WHAT THIS TASK INVOLVES -
Keep to one stretch of the data below, the lines from the one with "return (x - m) / jnp.sqrt(v + eps)" up to and including the one with "return (x, src, dst, edge_type_200, edge_weight)", and return that stretch exactly.

Extracted records -
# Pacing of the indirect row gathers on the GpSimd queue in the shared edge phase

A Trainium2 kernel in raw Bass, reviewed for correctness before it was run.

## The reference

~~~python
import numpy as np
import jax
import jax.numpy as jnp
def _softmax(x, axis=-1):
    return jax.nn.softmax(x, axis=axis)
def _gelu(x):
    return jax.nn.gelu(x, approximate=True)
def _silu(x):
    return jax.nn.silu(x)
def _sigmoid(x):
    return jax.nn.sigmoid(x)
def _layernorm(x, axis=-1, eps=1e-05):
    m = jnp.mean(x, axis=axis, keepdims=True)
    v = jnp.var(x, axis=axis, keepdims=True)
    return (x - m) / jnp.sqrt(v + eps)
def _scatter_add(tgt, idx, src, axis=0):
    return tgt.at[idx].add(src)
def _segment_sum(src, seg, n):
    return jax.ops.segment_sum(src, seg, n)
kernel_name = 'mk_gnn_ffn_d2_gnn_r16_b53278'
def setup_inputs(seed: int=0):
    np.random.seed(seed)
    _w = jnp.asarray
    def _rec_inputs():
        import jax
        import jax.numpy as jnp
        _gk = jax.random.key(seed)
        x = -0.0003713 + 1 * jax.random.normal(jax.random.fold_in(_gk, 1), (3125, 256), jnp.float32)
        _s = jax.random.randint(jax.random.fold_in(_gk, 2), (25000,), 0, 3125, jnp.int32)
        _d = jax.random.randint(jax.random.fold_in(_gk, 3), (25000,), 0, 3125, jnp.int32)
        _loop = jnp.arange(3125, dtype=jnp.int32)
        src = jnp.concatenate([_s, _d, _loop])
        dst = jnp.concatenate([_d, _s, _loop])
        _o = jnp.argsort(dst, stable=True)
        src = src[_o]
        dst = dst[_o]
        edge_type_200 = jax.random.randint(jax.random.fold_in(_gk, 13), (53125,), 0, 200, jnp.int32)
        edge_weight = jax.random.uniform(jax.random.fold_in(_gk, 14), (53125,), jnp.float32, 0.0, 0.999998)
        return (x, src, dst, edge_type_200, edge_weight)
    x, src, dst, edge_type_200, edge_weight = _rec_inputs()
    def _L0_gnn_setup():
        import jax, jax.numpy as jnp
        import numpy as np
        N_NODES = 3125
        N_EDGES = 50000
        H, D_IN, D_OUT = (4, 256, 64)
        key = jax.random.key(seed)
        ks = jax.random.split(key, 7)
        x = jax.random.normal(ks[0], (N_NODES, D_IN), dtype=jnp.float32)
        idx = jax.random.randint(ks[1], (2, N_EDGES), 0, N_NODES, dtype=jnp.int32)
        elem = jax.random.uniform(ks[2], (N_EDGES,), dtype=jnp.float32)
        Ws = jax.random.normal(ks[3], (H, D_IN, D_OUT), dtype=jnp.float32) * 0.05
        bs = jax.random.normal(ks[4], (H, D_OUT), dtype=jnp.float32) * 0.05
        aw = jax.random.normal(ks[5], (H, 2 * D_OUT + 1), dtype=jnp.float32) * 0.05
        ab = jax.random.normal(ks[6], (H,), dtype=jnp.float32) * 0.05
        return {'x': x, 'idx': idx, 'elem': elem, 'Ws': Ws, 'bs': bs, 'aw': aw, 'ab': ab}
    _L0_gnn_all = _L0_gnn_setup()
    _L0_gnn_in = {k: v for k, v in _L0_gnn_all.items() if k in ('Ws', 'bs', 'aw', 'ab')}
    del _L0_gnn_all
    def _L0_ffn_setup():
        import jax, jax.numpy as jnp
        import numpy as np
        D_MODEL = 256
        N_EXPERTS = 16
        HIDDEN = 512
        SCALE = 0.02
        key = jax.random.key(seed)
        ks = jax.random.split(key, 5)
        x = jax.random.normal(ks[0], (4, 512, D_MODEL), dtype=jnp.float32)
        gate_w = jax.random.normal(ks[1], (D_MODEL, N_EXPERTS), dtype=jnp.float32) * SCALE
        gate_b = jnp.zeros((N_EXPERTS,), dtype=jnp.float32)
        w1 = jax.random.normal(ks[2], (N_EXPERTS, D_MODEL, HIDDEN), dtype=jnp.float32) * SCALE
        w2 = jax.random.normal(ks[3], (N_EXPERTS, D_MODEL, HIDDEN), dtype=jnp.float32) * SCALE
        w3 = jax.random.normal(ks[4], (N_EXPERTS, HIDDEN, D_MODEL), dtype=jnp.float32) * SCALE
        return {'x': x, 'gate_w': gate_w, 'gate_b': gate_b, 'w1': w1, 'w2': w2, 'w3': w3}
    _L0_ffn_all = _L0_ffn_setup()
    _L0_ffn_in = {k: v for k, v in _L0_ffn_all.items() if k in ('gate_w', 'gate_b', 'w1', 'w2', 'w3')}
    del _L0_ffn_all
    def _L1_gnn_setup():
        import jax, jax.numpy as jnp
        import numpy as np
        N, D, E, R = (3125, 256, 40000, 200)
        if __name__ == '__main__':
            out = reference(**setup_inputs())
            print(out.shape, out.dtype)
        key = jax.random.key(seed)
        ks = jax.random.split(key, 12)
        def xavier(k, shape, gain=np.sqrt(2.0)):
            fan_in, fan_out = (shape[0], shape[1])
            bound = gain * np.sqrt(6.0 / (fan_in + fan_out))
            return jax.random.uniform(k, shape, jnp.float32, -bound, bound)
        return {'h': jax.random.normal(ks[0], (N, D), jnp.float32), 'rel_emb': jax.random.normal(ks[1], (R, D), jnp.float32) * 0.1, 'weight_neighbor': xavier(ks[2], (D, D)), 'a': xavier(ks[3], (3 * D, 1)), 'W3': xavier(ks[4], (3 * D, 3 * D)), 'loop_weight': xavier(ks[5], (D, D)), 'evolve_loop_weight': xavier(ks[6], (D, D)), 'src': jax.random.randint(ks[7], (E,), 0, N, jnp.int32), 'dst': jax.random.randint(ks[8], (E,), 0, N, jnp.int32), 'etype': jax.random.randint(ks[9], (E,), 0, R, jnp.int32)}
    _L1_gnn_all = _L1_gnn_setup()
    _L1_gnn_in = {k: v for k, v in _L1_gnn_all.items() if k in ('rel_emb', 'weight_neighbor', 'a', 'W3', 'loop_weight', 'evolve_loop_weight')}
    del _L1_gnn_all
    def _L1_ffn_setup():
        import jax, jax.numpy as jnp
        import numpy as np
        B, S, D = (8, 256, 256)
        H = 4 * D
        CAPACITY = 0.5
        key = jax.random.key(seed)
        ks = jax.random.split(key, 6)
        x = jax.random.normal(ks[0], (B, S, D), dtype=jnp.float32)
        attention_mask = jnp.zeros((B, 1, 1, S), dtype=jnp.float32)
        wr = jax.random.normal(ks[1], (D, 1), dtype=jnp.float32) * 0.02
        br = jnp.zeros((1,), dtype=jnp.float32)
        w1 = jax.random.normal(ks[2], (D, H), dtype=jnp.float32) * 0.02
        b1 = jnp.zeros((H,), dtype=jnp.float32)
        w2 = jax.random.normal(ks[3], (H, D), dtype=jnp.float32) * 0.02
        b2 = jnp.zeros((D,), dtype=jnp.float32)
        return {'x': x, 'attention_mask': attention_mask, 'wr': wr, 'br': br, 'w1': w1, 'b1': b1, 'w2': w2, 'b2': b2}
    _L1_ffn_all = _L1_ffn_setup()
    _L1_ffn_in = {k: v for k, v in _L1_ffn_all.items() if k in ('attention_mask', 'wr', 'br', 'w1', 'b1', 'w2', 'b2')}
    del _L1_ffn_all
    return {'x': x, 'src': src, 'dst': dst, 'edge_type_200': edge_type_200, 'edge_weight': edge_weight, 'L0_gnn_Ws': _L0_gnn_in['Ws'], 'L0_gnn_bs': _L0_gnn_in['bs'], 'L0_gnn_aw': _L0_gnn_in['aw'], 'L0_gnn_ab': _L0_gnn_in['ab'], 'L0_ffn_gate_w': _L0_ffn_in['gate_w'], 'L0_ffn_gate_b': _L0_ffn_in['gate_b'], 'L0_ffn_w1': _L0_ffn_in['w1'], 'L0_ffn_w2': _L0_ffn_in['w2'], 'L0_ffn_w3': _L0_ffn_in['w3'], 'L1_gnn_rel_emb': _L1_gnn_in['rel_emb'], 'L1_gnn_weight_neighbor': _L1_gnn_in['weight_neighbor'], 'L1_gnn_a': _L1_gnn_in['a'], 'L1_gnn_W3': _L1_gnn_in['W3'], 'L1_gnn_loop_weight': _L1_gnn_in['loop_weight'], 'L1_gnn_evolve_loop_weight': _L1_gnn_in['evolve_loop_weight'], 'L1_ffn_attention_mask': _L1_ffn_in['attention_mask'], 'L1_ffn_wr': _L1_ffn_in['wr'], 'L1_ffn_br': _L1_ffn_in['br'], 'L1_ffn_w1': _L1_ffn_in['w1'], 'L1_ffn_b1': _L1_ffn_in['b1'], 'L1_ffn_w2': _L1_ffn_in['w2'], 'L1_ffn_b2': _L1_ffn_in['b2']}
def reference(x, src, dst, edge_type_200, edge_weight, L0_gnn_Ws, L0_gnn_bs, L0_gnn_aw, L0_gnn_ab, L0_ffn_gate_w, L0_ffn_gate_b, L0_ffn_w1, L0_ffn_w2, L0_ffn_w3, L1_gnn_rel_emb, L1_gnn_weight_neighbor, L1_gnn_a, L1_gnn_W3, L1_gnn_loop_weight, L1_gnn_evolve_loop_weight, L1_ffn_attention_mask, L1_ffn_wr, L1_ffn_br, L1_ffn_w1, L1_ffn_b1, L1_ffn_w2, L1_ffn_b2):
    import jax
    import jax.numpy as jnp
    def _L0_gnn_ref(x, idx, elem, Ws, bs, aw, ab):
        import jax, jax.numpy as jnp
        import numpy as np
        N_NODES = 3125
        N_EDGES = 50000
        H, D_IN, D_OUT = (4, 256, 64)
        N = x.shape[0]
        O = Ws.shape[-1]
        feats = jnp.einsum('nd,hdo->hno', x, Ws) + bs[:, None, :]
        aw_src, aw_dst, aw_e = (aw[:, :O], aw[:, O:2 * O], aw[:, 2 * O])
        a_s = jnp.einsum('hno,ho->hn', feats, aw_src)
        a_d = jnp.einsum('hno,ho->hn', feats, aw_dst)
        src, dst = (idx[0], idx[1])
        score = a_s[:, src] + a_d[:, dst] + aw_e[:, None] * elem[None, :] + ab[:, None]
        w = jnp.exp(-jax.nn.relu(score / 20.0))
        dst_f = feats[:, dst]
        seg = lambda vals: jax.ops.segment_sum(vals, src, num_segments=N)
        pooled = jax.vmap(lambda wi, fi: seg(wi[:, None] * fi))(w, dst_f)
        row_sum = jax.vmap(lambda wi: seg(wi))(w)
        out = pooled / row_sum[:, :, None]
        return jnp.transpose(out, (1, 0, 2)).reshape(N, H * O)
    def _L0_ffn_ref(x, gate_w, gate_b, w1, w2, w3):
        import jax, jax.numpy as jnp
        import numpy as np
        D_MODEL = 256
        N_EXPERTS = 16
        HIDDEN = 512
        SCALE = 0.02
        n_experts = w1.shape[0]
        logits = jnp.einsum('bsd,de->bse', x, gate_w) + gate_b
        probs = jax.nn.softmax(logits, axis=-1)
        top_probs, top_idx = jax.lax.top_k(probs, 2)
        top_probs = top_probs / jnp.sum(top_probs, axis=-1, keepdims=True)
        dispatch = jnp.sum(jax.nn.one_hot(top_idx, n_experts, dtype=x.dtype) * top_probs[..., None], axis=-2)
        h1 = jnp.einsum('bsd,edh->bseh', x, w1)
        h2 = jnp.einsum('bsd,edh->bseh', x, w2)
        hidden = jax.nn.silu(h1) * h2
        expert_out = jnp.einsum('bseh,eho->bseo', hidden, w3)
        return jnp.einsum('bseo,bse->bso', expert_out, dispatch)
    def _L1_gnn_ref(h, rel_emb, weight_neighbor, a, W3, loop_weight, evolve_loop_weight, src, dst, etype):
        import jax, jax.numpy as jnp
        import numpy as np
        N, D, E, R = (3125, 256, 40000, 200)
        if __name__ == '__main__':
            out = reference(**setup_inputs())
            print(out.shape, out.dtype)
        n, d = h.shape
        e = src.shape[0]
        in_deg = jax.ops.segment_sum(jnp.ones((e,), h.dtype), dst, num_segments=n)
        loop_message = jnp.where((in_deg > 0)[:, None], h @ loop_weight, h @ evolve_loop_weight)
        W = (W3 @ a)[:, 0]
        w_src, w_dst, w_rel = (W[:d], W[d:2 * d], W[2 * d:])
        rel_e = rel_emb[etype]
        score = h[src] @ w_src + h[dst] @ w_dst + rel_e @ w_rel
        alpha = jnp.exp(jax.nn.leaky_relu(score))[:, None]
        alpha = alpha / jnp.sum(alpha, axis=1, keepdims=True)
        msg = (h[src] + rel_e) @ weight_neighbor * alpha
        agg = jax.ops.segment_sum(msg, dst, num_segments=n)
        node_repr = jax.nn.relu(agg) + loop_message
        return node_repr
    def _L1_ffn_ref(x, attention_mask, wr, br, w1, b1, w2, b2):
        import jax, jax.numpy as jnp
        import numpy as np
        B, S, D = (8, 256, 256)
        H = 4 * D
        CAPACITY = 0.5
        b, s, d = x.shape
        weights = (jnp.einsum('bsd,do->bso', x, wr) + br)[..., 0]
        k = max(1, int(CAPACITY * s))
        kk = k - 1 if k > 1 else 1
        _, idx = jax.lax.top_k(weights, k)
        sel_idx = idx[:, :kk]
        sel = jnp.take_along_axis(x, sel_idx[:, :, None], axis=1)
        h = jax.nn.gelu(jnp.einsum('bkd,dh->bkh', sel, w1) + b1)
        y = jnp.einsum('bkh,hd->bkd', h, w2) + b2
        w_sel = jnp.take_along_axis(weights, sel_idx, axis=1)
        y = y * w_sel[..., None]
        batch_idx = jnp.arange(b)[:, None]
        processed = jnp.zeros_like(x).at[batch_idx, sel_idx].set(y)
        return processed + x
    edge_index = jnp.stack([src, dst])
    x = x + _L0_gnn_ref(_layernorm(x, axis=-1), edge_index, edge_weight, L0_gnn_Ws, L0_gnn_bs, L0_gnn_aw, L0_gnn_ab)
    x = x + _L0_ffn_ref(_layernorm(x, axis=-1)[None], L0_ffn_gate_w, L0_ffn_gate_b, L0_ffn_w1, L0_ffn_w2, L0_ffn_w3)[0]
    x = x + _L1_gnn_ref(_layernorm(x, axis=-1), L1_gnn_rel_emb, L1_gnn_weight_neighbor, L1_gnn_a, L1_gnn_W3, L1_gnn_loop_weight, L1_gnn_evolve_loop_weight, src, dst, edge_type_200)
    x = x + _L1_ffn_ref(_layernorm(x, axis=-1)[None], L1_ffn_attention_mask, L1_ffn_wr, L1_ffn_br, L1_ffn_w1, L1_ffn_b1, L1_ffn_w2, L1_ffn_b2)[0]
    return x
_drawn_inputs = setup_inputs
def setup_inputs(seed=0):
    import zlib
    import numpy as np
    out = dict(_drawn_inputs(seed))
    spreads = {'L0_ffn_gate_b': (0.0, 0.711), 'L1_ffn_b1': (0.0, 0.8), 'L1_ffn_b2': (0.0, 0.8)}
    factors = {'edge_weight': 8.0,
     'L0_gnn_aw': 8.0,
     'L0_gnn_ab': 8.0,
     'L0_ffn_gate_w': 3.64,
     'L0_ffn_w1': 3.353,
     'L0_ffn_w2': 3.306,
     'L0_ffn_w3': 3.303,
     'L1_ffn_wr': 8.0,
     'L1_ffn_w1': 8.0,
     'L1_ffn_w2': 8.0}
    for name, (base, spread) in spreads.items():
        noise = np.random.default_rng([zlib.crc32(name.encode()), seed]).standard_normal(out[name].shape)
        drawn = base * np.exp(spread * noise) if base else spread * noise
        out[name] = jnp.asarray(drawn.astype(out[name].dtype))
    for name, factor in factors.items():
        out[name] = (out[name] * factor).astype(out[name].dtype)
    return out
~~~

RESULT -
    return (x - m) / jnp.sqrt(v + eps)
def _scatter_add(tgt, idx, src, axis=0):
    return tgt.at[idx].add(src)
def _segment_sum(src, seg, n):
    return jax.ops.segment_sum(src, seg, n)
kernel_name = 'mk_gnn_ffn_d2_gnn_r16_b53278'
def setup_inputs(seed: int=0):
    np.random.seed(seed)
    _w = jnp.asarray
    def _rec_inputs():
        import jax
        import jax.numpy as jnp
        _gk = jax.random.key(seed)
        x = -0.0003713 + 1 * jax.random.normal(jax.random.fold_in(_gk, 1), (3125, 256), jnp.float32)
        _s = jax.random.randint(jax.random.fold_in(_gk, 2), (25000,), 0, 3125, jnp.int32)
        _d = jax.random.randint(jax.random.fold_in(_gk, 3), (25000,), 0, 3125, jnp.int32)
        _loop = jnp.arange(3125, dtype=jnp.int32)
        src = jnp.concatenate([_s, _d, _loop])
        dst = jnp.concatenate([_d, _s, _loop])
        _o = jnp.argsort(dst, stable=True)
        src = src[_o]
        dst = dst[_o]
        edge_type_200 = jax.random.randint(jax.random.fold_in(_gk, 13), (53125,), 0, 200, jnp.int32)
        edge_weight = jax.random.uniform(jax.random.fold_in(_gk, 14), (53125,), jnp.float32, 0.0, 0.999998)
        return (x, src, dst, edge_type_200, edge_weight)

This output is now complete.